Но Петька не засыпал. Я стал свирепо раскачивать зыбку так, что Петька в ней взлетал, как на качели. И так же свирепо пел:

Ой. ду-ду, ду-ду, ду-ду...
Потерял пастух дуду,
Дуду длинную,
Трехаршинную...

Но песней своей я только перепугал Петьку: он вдруг, как под ножом, заверещал.

— Что ты как его? — строго заметила Фелицата. — Того гляди, он из зыбки вылетит. — И, взяв сына из зыбки, стала кормить его грудью. Я незаметно убежал на улицу.

Но и эти дни оборвались, как бусы. Сестра часто стала приходить от свекрови в слезах.

А осенью, теплым ненастным утром, она увела меня в приют.

В ПРИЮТЕ

Деревянное одноэтажное здание приюта, окрашенное в коричневый цвет, показалось мне мрачным. Фасадная часть выходила на площадь и смотрела четырьмя окнами в размятую глину. Сбоку, в саду, тоскливо стояли старые липы. Их голые ветви неподвижно опустились на маленькую веранду, заворошенную опавшими желтыми листьями. На одной из лип висела клетка с раскрытыми на концах западнями. В ней перескакивала по палочкам зеленая белощекая синица; она протестующе трещала, билась в клетке, от чего клетка покачивалась.

Сестра ввела меня в обширную комнату, заставленную длинными столами в два ряда, а сама куда-то ушла. Меня сразу окружила густая пестрая толпа босых ребят. Они смотрели на меня с любопытством, как на странную, невиданную вещь. Ребята были одеты одинаково. Все в синих тиковых штанах, в красных рубахах и с белыми холщовыми нагрудниками, подвязанными назади лямками. Некоторым мальчикам одежда не по росту — штаны до колен, а рубахи висят на плечах крупными складками. Из широких засученных рукавов выставляются маленькие тонкие руки. Девочки — в синих сарафанах и белых холщовых рубашках.

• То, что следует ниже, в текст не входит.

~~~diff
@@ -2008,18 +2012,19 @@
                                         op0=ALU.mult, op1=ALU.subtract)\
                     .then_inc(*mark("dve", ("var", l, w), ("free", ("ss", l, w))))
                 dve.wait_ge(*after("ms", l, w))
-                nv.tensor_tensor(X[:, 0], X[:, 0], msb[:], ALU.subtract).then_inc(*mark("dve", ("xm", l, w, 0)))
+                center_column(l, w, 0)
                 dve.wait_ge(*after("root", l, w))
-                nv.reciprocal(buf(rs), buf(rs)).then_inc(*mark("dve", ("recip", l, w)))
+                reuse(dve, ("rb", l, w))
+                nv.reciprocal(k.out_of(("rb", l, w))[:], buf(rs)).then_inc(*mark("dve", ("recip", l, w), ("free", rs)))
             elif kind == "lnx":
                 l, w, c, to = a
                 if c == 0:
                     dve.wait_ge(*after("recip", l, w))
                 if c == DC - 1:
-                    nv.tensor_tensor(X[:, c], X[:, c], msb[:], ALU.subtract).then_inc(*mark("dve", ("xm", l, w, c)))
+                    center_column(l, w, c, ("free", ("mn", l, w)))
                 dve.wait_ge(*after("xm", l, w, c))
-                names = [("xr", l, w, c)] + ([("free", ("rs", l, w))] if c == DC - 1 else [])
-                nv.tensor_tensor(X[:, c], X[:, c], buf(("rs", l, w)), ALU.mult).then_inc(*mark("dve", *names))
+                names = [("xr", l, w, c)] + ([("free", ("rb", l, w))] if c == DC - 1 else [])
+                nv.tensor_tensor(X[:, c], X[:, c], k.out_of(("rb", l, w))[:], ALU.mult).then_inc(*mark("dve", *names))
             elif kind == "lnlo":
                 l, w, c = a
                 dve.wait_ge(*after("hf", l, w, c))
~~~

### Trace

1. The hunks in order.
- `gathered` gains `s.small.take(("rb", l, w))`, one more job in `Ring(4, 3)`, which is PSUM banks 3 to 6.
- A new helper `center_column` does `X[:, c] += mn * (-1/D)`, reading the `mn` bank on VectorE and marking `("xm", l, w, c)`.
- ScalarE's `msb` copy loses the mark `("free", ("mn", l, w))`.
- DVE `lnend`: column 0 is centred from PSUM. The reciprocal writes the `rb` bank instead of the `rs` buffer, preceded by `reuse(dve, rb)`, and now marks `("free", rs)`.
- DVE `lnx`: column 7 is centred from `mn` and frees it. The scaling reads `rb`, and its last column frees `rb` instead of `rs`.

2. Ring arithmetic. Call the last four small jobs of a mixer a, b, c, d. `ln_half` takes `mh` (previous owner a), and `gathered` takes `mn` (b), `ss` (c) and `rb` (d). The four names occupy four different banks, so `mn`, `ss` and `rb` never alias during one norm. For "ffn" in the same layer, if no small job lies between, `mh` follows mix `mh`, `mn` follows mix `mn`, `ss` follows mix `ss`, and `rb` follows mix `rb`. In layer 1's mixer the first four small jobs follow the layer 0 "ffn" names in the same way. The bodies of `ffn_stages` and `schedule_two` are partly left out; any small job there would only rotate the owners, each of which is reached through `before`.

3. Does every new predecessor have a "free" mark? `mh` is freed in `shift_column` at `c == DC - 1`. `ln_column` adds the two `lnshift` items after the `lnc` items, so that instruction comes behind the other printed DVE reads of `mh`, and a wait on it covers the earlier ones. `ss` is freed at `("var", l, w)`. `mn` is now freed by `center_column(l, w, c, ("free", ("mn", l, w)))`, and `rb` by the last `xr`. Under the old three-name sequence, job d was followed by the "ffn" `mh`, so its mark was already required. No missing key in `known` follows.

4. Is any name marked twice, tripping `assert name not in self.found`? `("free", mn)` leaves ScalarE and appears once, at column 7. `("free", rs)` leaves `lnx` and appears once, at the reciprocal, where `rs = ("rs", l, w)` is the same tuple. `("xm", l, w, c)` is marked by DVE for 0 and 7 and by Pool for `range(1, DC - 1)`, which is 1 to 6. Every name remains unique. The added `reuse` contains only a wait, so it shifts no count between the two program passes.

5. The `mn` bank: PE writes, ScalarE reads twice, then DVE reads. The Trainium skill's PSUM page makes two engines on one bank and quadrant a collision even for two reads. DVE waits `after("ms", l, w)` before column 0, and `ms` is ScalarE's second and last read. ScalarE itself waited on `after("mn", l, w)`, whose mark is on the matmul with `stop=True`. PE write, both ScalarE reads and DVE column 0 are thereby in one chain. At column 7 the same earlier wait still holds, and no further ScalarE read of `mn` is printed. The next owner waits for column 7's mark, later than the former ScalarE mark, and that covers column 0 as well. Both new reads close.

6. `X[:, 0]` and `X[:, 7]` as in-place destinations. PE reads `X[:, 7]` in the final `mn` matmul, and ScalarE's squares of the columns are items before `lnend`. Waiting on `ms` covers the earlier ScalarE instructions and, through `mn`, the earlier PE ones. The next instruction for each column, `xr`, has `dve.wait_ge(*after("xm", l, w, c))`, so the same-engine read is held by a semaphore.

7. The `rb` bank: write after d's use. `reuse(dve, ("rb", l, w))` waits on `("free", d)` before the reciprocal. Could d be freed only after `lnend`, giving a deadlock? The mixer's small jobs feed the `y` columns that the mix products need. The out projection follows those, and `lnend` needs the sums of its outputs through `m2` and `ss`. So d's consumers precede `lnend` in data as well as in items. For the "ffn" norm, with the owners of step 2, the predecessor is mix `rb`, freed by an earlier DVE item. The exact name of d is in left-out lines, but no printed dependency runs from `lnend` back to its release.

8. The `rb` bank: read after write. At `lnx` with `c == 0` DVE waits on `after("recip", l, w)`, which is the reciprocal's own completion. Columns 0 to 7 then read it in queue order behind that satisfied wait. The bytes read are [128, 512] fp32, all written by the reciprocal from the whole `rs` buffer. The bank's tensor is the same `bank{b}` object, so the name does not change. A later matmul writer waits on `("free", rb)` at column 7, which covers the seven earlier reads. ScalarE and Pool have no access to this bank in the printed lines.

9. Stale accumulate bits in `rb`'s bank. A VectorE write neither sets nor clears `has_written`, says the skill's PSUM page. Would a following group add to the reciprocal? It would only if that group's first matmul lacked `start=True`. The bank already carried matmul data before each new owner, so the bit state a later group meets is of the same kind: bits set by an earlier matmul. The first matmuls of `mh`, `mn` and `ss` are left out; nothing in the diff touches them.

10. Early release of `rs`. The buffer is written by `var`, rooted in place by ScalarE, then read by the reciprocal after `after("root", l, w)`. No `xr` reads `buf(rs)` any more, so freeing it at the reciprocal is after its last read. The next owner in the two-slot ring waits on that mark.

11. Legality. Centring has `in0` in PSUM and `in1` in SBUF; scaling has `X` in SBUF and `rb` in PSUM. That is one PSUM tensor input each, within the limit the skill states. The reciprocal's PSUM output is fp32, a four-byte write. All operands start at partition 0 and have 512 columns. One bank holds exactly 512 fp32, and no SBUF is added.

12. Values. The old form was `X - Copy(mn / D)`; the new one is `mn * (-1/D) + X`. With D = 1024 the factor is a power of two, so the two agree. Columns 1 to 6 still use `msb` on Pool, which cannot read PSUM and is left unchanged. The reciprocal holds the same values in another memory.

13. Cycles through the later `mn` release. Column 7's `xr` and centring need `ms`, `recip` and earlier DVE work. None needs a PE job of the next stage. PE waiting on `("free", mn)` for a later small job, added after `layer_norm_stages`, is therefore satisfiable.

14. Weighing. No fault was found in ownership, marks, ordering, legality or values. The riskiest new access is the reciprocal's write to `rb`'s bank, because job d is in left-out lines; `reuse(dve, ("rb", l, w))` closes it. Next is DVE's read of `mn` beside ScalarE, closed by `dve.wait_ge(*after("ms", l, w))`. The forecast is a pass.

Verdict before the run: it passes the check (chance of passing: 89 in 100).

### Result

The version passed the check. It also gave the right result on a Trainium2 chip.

Меня оглушил гул сотни ребячьих голосов. Я пугливо прижался к стене. В комнату вошла высокая смуглая женщина. Ребята нестройным хором пропели:

— Здравствуйте, Александра Леонтьевна!

Она подошла ко мне и внимательно осмотрела меня, даже заглянула в рот. Так рассматривают на базаре лошадей, когда покупают. Потом она ушла, а ко мне подошла старая с добродушным, мягким лицом Агафья и увела меня в маленькую комнату с множеством полок на стене. Агафья порылась на полках и достала штаны с рубашкой.